- _TASK DETAILS_: All lines from the opening of the entries below through the line containing "load_x(2 * p + 1)" must be output exactly as they appear, with no other lines.

- _SUPPLIED MATERIAL_:
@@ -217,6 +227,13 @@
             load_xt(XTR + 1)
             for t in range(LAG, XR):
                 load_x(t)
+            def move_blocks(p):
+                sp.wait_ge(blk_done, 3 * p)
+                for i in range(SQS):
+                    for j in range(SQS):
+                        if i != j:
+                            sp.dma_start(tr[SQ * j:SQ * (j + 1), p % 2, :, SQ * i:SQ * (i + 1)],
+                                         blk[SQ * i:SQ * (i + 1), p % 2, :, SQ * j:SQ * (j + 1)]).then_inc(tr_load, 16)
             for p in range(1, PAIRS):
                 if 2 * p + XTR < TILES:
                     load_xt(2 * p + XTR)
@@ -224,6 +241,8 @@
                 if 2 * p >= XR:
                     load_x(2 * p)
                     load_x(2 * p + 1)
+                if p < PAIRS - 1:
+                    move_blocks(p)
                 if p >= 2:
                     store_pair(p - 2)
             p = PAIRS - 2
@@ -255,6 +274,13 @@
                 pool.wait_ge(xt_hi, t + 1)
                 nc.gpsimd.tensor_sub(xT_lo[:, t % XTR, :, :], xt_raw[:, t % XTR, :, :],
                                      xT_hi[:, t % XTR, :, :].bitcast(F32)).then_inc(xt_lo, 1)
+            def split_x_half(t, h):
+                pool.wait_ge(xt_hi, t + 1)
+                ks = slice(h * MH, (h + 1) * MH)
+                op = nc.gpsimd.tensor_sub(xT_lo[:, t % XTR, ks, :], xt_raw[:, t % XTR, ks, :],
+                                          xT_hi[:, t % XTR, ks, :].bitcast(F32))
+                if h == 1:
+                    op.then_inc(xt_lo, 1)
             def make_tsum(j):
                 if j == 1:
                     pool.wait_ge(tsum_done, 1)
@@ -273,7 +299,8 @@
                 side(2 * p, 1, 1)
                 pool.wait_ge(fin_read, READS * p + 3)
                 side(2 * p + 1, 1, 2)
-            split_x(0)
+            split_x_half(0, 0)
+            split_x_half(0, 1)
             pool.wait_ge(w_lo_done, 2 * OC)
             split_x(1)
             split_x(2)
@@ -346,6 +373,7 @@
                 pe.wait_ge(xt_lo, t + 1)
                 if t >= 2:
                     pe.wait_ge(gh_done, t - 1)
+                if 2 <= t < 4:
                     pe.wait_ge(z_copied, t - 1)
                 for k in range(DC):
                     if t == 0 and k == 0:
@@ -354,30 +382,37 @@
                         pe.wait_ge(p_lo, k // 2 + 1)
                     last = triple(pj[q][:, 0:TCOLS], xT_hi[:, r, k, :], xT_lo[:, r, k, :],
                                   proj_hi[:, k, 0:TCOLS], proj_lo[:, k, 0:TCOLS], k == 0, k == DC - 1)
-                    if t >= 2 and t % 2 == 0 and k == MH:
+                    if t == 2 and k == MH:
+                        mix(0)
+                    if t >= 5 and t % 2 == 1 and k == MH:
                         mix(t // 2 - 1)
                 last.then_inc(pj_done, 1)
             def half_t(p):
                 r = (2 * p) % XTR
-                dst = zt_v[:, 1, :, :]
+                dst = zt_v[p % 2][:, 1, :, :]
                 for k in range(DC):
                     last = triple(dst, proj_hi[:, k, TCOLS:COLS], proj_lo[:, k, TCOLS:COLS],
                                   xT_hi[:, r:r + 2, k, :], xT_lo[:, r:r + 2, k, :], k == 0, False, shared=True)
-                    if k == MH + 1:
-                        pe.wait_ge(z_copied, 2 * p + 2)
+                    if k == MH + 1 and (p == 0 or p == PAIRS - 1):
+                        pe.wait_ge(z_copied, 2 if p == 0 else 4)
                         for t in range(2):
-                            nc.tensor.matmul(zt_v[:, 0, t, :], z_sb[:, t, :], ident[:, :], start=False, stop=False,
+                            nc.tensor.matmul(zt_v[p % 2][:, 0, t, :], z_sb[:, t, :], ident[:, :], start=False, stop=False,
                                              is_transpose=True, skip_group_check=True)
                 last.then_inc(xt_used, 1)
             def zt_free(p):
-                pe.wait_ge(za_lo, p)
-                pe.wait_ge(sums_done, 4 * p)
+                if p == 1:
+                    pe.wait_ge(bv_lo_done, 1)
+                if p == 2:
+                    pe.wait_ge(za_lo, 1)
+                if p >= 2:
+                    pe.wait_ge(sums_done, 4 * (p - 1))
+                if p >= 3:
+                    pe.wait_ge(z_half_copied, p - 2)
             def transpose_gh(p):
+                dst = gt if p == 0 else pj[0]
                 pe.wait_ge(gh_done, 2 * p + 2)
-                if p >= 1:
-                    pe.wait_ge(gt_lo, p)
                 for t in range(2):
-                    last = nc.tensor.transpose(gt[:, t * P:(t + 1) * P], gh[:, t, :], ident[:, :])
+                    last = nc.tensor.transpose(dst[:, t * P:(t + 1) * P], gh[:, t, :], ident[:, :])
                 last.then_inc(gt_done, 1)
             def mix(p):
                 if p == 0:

- _YOUR SOLUTION_:
@@ -217,6 +227,13 @@
             load_xt(XTR + 1)
             for t in range(LAG, XR):
                 load_x(t)
+            def move_blocks(p):
+                sp.wait_ge(blk_done, 3 * p)
+                for i in range(SQS):
+                    for j in range(SQS):
+                        if i != j:
+                            sp.dma_start(tr[SQ * j:SQ * (j + 1), p % 2, :, SQ * i:SQ * (i + 1)],
+                                         blk[SQ * i:SQ * (i + 1), p % 2, :, SQ * j:SQ * (j + 1)]).then_inc(tr_load, 16)
             for p in range(1, PAIRS):
                 if 2 * p + XTR < TILES:
                     load_xt(2 * p + XTR)
@@ -224,6 +241,8 @@
                 if 2 * p >= XR:
                     load_x(2 * p)
                     load_x(2 * p + 1)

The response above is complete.